This thread has been locked.

If you have a related question, please click the "Ask a related question" button in the top right corner. The newly created question will be automatically linked to this question.

TMS320C6745: dsplib: further optimization

Part Number: TMS320C6745

Hi, i am using TMS320C6745.

I am seeing that most of functions of the official C674x dsplib are quite "general purpose", in the sense that they are compiled under few operating hypothesis. In particular, the batch size N is often supposed to be only multiple of two / four, so i expect that into such function there is something like a FOR loop executing the condition many times as N increases, once every 2 or four samples.

In my application i always need to handle data at larger batches (16). The question is: if i rewrite some of the dsplib functions (especially blk_move, w_vec, dotprod, vecmul) specifically for N = 16, will my function execute "always the same way" avoiding all the "FOR conditions"? Can i expect to have a significant increase of performances by rewriting dsplib specifically for N = 16?

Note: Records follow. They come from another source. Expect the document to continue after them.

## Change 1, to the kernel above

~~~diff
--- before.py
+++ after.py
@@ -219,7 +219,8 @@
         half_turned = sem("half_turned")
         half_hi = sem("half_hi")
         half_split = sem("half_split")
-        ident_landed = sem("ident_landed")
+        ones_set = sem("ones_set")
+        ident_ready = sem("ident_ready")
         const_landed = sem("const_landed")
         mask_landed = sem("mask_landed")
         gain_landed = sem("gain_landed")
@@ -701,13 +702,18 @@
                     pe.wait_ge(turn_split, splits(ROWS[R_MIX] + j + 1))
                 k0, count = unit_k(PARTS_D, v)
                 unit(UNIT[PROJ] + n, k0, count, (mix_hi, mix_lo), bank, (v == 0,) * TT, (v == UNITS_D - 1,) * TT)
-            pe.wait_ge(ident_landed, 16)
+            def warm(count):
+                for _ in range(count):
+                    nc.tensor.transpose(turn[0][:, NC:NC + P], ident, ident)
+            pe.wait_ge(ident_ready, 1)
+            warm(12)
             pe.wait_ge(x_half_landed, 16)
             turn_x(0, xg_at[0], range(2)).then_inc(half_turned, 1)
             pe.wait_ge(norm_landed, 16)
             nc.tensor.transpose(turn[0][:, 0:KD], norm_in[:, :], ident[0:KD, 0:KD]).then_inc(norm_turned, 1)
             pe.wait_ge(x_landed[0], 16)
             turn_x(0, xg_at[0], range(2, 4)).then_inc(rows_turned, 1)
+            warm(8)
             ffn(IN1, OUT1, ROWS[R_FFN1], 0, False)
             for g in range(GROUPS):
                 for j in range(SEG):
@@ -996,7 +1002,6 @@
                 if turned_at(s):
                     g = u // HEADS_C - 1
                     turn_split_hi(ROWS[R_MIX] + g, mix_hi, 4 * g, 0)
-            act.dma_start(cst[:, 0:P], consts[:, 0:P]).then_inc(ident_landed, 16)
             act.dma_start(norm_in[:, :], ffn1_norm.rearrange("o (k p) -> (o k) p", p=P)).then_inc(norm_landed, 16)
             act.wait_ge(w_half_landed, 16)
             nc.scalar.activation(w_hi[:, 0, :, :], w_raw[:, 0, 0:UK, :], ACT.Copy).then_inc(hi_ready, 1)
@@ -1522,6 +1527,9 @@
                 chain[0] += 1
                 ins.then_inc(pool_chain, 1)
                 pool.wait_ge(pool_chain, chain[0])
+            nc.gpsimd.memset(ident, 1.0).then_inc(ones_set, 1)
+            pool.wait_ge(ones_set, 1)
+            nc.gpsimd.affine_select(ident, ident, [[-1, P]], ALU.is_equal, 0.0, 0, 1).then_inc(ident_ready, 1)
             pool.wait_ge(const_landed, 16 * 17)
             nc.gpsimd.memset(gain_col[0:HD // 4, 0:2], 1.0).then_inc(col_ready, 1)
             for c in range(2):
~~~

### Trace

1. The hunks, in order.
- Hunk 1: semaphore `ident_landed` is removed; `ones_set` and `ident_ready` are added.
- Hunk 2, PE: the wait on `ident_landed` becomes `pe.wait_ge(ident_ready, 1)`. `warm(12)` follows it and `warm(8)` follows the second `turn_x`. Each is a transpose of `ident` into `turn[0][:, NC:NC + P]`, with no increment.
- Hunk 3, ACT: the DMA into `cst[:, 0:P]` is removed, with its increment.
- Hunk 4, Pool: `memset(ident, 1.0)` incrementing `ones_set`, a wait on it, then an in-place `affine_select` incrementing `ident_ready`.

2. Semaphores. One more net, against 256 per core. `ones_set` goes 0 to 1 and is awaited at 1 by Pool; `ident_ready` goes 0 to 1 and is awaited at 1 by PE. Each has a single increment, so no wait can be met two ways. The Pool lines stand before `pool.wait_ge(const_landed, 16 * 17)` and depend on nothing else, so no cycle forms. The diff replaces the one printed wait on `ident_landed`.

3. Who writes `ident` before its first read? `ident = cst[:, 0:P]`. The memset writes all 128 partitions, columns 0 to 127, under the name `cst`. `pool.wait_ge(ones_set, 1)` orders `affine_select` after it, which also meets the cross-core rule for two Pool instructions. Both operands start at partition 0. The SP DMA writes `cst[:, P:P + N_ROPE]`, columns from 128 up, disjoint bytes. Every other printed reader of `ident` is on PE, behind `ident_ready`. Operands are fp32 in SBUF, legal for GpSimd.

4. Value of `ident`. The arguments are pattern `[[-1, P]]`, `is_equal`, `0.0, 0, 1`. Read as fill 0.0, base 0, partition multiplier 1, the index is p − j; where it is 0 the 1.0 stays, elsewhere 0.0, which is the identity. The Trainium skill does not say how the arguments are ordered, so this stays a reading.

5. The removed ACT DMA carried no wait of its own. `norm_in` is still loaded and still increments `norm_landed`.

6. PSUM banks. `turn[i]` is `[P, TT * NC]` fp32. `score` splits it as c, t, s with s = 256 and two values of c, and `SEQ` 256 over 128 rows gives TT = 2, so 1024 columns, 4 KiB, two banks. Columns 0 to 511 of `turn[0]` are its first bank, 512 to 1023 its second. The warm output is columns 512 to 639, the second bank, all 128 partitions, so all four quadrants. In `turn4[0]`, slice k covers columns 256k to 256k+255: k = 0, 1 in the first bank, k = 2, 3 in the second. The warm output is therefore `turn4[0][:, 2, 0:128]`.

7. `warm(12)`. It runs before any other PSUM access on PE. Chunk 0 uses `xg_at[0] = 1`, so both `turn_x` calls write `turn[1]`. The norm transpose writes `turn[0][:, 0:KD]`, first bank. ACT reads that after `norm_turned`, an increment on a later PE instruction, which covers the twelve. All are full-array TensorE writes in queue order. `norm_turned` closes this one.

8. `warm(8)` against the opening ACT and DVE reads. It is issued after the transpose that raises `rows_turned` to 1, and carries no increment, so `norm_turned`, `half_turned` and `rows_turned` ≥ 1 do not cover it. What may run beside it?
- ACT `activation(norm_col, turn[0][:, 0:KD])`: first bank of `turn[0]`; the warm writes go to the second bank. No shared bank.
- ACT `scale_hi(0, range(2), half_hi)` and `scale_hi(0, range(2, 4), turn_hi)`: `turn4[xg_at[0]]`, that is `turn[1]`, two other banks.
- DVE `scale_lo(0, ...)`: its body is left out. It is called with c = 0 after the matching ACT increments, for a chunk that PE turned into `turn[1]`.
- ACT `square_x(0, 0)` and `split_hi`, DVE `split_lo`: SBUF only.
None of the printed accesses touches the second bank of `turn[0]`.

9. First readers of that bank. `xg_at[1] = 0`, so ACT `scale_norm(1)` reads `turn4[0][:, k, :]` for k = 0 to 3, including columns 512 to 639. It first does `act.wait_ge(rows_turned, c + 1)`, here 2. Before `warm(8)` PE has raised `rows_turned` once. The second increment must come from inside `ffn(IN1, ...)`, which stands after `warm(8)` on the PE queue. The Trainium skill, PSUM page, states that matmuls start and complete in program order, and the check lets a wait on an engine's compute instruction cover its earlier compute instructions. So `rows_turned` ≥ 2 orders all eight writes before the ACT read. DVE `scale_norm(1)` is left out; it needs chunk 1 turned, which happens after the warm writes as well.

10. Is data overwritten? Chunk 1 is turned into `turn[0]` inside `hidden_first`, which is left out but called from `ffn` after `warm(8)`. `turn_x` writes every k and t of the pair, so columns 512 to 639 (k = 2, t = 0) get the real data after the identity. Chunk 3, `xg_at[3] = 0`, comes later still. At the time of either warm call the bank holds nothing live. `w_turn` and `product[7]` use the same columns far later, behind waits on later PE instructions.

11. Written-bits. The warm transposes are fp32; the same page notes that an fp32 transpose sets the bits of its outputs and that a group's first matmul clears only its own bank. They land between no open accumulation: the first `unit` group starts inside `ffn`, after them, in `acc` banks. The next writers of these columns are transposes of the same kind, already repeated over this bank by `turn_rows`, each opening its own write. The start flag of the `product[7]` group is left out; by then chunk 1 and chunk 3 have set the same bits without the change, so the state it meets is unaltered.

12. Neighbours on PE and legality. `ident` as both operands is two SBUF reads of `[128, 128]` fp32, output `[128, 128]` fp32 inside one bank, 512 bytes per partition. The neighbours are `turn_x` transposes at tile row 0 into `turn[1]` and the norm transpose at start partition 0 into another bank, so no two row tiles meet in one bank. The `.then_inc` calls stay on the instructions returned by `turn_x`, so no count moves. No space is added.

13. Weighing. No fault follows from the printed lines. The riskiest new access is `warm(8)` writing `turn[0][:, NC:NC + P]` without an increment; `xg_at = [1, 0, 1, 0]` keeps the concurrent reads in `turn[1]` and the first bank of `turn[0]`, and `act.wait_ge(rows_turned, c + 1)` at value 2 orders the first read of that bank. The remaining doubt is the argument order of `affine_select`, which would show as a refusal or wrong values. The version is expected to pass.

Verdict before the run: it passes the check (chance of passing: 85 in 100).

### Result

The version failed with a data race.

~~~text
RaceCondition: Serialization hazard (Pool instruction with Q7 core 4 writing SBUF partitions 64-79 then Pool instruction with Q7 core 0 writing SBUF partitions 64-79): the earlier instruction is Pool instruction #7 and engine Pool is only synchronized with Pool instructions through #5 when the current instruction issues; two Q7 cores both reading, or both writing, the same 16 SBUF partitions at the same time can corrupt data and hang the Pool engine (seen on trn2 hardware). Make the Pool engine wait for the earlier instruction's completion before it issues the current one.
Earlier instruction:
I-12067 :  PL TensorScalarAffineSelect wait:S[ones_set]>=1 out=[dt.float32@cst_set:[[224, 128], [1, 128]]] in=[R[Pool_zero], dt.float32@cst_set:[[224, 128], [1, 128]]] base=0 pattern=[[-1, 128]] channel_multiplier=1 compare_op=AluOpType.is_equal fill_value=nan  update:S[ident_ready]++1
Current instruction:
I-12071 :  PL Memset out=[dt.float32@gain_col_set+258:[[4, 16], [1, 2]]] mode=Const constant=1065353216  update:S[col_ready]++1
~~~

  • DSPLIB functions are provided in full source and under BSD licensing to allow users to use it as is or with modifications so you can certainly attempt to optimize the code. The reason why the batch size N is often multiple of two or four is that the function use dual or quad data load operations supported in C674x ISA. 

    If you want to extend this to do batch processing of 16, you can certainly do it but we are not sure how much more benefit you may be able to get out of re-writing the function. If you are writing the code to unroll the loop, you may want to see how well the compiler is doing this in the assembly out put before planning to spend more time on further optimizations.



  • Thank you, i will check the assembler output before proceeding!